Le Prix de l’Agrobiodiversité animale, levier de sauvegarde du patrimoine naturel

Remis pendant le Salon international de l’agriculture, le Prix national de l’Agrobiodiversité animale récompense les initiatives visant à préserver les races agricoles à faible effectif. L’occasion de mettre en avant l’importance de la biodiversité de l’élevage français.
Créé en 2012 par la Fondation du Patrimoine et le laboratoire CEVA Santé Animale, et organisé sous le haut patronage du ministère de l’Agriculture et de l’Alimentation, le Prix de l’Agrobiodiversité animale cherche à préserver la diversité de nos espèces agricoles.
Un concours qui valorise les éleveurs et leurs produits
Souvent délaissées pour des races plus productives, les races à faible effectif sont mises à l’honneur chaque année avec ce concours. Les candidats doivent répondre à trois critères :
- la valorisation économique du projet ;
- la dimension patrimoniale et socio-environnementale du projet sur un territoire donné ;
- les actions de sensibilisation et/ou de communication autour d’une race à préserver.
Dans les années 1970, les acteurs institutionnels et scientifiques ont pris conscience de la perte de biodiversité. Comme l’explique Olivier Le Gal, chargé de mission Génétique animale à la DGPE et juré pour ce Prix : « De nombreuses races animales locales ont disparu ou vu leurs effectifs fondre au fil des ans. »
Aujourd’hui, ces races permettent à certains éleveurs de mieux valoriser économiquement leurs produits en misant notamment sur la commercialisation en circuit court de produits de qualité. Ces marchés de niches sont complémentaires des productions plus standardisés et permettent de préserver pour l’avenir des « patrimoines génétiques » complémentaires de ceux des « grandes races ».
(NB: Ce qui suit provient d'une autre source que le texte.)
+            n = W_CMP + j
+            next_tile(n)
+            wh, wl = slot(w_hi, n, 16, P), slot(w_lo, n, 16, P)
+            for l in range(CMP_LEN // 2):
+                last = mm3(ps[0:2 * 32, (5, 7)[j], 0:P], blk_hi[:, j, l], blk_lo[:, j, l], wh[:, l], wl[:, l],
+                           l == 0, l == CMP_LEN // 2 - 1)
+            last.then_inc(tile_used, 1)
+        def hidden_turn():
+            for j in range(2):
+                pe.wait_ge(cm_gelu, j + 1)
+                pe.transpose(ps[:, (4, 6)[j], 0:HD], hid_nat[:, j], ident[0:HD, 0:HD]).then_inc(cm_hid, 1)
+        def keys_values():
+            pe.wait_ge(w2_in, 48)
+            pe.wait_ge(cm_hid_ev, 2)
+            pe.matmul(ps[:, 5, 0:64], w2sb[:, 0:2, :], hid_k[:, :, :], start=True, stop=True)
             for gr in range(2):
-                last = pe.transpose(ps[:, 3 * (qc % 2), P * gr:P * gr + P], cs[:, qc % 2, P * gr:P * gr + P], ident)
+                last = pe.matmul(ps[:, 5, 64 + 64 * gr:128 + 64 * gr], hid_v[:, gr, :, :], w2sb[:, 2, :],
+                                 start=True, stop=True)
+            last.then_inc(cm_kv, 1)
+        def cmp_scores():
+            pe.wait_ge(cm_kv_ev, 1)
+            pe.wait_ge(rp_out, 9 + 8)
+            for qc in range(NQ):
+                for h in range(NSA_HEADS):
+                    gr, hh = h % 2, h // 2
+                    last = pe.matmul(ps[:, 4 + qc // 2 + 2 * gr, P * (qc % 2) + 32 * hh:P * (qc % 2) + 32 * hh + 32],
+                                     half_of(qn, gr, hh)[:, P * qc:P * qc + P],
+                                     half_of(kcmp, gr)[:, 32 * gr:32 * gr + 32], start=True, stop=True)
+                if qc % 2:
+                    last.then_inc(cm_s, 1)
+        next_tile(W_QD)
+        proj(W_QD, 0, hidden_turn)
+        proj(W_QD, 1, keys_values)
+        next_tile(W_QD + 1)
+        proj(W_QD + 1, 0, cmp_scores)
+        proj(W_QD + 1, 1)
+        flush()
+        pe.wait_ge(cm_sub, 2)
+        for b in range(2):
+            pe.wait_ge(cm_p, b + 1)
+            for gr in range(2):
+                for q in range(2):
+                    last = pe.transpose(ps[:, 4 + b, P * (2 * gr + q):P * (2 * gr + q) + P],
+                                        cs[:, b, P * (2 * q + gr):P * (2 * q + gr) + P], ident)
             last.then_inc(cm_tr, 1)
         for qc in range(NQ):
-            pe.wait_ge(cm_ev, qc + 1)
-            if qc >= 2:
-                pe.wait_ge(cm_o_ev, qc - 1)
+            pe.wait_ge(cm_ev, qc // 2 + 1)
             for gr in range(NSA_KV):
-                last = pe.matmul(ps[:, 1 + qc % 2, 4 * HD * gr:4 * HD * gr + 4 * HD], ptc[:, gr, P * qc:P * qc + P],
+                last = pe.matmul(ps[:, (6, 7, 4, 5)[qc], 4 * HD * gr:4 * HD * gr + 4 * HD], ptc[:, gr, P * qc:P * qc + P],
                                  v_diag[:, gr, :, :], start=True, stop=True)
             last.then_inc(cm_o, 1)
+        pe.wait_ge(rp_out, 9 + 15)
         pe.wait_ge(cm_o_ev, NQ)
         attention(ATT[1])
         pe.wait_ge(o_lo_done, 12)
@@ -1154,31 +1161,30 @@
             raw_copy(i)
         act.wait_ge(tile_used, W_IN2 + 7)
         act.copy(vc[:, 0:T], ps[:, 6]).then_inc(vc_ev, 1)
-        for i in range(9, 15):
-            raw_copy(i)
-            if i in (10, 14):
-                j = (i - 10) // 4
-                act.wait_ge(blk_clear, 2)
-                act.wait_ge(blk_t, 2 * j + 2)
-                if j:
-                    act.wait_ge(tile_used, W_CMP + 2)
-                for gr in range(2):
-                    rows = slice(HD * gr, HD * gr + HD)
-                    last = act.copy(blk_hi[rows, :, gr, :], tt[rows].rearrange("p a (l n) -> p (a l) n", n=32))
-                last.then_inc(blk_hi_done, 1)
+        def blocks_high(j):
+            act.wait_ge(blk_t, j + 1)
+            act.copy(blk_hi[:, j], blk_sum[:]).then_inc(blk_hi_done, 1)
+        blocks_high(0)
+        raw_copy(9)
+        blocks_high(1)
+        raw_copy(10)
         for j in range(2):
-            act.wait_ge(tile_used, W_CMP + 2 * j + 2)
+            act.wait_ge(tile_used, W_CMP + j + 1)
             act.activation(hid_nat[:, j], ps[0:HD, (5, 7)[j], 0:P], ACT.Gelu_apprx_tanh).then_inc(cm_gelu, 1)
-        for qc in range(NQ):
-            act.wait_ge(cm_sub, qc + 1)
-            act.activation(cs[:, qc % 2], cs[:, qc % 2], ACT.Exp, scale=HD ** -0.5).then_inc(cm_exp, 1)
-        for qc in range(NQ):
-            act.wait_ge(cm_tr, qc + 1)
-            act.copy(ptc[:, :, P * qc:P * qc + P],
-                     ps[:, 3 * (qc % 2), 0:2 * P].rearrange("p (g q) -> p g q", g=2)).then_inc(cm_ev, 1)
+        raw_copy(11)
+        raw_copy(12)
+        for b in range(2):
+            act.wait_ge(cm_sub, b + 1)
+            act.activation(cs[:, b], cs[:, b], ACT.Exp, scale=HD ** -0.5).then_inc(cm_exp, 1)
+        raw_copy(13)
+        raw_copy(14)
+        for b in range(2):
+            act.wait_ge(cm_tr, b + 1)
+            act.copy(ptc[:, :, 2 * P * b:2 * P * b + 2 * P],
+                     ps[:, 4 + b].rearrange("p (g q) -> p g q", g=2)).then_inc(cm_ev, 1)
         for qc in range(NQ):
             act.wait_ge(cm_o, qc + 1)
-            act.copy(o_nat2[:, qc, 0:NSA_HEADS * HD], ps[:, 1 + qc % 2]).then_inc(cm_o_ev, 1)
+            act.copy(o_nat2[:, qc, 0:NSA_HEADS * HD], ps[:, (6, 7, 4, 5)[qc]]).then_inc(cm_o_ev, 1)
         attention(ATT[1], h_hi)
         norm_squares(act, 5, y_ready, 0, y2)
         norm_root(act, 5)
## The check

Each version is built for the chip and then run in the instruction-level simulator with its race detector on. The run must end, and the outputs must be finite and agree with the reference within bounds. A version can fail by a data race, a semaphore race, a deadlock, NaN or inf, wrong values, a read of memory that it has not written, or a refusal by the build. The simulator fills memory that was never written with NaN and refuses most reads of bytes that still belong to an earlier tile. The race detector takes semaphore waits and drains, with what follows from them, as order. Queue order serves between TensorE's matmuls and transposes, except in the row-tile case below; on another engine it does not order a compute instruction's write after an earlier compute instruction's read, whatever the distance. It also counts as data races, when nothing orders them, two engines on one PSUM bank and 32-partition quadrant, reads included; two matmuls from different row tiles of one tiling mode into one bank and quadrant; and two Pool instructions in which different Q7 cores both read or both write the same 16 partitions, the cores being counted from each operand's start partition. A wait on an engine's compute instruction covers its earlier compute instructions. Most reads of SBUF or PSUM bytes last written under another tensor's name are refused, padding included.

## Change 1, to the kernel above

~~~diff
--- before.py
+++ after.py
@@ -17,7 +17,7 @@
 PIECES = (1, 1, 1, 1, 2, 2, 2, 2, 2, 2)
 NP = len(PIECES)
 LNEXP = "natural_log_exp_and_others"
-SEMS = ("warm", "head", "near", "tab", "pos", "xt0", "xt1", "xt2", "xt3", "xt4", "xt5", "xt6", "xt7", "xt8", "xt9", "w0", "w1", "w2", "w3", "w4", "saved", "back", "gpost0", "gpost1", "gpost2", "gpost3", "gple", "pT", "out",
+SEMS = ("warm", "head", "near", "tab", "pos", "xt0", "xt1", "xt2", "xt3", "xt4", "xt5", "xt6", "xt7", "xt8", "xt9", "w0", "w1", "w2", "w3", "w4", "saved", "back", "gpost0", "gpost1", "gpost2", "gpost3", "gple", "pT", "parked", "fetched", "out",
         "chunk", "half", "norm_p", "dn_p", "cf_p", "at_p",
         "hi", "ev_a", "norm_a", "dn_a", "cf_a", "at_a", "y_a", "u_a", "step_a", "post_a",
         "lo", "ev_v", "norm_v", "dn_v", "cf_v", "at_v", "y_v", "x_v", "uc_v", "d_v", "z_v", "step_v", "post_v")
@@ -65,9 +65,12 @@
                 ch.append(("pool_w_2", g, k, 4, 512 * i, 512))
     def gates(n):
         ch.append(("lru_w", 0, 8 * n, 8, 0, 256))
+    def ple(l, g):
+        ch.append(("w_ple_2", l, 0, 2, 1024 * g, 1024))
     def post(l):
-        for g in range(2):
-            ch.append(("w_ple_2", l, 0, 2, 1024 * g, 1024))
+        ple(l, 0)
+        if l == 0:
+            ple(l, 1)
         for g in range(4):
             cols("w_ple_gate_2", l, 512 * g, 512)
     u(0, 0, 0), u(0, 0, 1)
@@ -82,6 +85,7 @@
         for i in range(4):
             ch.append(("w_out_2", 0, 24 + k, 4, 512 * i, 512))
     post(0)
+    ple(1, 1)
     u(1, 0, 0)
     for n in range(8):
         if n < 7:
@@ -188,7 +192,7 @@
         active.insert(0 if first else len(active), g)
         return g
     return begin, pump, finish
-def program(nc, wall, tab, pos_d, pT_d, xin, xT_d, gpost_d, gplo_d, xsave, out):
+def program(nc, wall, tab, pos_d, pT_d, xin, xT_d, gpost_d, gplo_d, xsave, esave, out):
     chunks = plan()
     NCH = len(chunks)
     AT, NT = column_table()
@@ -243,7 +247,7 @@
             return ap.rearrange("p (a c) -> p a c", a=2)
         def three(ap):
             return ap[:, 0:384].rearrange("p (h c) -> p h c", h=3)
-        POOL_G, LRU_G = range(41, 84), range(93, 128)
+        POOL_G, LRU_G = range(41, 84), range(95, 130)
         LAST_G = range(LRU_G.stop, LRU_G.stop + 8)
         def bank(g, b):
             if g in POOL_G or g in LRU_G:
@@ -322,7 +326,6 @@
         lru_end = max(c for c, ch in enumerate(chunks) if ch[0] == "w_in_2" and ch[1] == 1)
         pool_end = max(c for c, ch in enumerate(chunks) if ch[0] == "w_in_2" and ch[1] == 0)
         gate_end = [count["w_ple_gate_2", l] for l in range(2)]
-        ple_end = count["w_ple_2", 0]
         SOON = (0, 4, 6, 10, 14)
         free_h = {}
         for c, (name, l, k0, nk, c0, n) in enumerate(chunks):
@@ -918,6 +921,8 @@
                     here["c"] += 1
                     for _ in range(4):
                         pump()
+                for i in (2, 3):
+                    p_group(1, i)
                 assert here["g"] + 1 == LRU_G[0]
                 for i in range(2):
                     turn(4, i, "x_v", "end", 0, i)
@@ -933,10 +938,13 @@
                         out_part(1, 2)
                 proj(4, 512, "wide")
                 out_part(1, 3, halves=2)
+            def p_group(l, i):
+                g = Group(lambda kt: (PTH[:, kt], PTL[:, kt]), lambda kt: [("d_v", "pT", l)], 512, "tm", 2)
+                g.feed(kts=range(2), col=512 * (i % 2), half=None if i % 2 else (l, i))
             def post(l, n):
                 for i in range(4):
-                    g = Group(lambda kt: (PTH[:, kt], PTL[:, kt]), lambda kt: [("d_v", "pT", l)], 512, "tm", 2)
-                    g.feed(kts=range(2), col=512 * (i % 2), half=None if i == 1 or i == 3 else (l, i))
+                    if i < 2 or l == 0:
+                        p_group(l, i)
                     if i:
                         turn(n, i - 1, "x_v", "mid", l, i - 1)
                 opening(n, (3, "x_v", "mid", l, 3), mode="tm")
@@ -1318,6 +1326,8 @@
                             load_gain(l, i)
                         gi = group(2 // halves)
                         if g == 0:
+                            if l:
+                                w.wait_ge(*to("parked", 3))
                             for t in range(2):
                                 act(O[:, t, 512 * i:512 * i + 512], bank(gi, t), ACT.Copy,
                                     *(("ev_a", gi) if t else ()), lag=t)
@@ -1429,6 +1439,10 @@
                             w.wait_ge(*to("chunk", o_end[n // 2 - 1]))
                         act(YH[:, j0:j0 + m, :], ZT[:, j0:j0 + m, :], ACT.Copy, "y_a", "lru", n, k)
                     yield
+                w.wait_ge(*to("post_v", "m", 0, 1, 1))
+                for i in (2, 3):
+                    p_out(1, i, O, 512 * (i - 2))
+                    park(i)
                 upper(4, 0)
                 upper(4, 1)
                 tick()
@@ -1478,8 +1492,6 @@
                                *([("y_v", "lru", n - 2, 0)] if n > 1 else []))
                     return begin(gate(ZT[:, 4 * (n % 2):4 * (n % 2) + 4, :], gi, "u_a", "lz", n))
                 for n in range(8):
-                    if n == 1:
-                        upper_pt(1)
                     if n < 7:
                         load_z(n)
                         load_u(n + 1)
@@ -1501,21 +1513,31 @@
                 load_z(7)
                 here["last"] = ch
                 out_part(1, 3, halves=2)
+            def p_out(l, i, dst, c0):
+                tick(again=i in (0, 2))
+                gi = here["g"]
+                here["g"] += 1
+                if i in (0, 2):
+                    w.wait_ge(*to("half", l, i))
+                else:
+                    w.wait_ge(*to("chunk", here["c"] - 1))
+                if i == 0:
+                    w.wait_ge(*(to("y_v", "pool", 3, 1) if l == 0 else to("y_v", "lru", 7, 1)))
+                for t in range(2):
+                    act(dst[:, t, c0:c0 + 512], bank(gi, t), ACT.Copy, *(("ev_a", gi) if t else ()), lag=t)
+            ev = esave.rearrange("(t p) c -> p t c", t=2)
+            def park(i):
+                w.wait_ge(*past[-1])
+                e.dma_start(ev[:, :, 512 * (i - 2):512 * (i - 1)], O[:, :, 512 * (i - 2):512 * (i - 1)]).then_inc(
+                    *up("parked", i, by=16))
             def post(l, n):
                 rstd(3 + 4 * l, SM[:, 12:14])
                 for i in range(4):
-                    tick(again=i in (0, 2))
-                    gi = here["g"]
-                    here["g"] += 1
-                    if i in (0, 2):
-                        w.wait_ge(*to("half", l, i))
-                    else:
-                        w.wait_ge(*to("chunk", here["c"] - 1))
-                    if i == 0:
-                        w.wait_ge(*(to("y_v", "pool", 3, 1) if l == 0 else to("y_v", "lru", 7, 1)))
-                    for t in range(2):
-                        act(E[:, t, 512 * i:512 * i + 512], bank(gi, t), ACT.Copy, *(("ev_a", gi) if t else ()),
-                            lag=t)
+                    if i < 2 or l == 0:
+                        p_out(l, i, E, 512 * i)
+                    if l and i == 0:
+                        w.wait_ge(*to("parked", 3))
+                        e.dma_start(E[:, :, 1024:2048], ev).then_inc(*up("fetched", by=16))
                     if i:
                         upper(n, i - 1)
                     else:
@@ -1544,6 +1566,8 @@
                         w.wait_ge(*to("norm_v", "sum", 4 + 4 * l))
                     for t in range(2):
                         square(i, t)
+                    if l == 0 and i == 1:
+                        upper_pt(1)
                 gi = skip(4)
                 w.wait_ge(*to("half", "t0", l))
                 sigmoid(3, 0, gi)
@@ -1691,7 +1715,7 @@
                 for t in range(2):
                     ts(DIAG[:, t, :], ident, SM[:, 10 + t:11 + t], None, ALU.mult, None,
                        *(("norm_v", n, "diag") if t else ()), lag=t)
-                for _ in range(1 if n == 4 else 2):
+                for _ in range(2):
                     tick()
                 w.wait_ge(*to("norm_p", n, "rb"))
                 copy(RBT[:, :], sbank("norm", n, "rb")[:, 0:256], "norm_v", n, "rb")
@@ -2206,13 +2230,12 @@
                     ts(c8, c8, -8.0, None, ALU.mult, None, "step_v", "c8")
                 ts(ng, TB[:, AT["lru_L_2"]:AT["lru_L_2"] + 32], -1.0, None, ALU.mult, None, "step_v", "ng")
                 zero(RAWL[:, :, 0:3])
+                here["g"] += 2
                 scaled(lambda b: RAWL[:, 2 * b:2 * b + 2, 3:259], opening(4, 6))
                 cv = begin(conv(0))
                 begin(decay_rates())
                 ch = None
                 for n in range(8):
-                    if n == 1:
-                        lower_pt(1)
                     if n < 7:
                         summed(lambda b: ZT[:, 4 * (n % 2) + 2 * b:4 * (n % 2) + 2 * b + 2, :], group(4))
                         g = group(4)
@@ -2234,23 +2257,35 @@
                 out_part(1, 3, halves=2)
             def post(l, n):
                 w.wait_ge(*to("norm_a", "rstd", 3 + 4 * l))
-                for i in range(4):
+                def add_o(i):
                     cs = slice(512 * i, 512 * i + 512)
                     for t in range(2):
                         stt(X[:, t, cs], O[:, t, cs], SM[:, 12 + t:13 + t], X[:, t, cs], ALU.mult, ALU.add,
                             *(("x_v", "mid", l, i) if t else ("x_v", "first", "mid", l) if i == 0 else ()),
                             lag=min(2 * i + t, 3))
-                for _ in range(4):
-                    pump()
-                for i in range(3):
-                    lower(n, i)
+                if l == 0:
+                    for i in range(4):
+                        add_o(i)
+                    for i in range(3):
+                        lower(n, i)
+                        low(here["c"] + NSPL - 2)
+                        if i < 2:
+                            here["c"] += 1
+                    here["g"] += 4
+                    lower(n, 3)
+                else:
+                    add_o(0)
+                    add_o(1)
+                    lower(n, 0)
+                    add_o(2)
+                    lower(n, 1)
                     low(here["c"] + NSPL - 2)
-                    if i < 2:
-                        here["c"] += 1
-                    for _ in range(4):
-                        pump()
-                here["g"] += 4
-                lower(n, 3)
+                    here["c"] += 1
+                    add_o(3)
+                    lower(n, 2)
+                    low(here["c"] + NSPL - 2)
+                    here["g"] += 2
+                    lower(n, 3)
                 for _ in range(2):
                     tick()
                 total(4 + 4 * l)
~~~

Des actions pour freiner la perte de biodiversité
En collaboration avec les éleveurs, de nombreuses actions sont mises en œuvre pour freiner ces disparitions. Plan d’action mondial, création de banques de gènes, aides financières et travail de terrain ont permis le sauvetage de plusieurs races françaises. Cela passe aussi par la remise du Prix national de l’Agrobiodiversité animale, qui permet un soutien aux initiatives de préservation, avec la remise d’une dotation financière pour les lauréats.
Il existe de nombreux critères permettant de caractériser une race « à faible effectif », mais le nombre de femelles reproductrices est particulièrement pris en compte. On dénombre ainsi plus de soixante races à faible effectif, toutes espèces confondues.
Source : Alim’Agri.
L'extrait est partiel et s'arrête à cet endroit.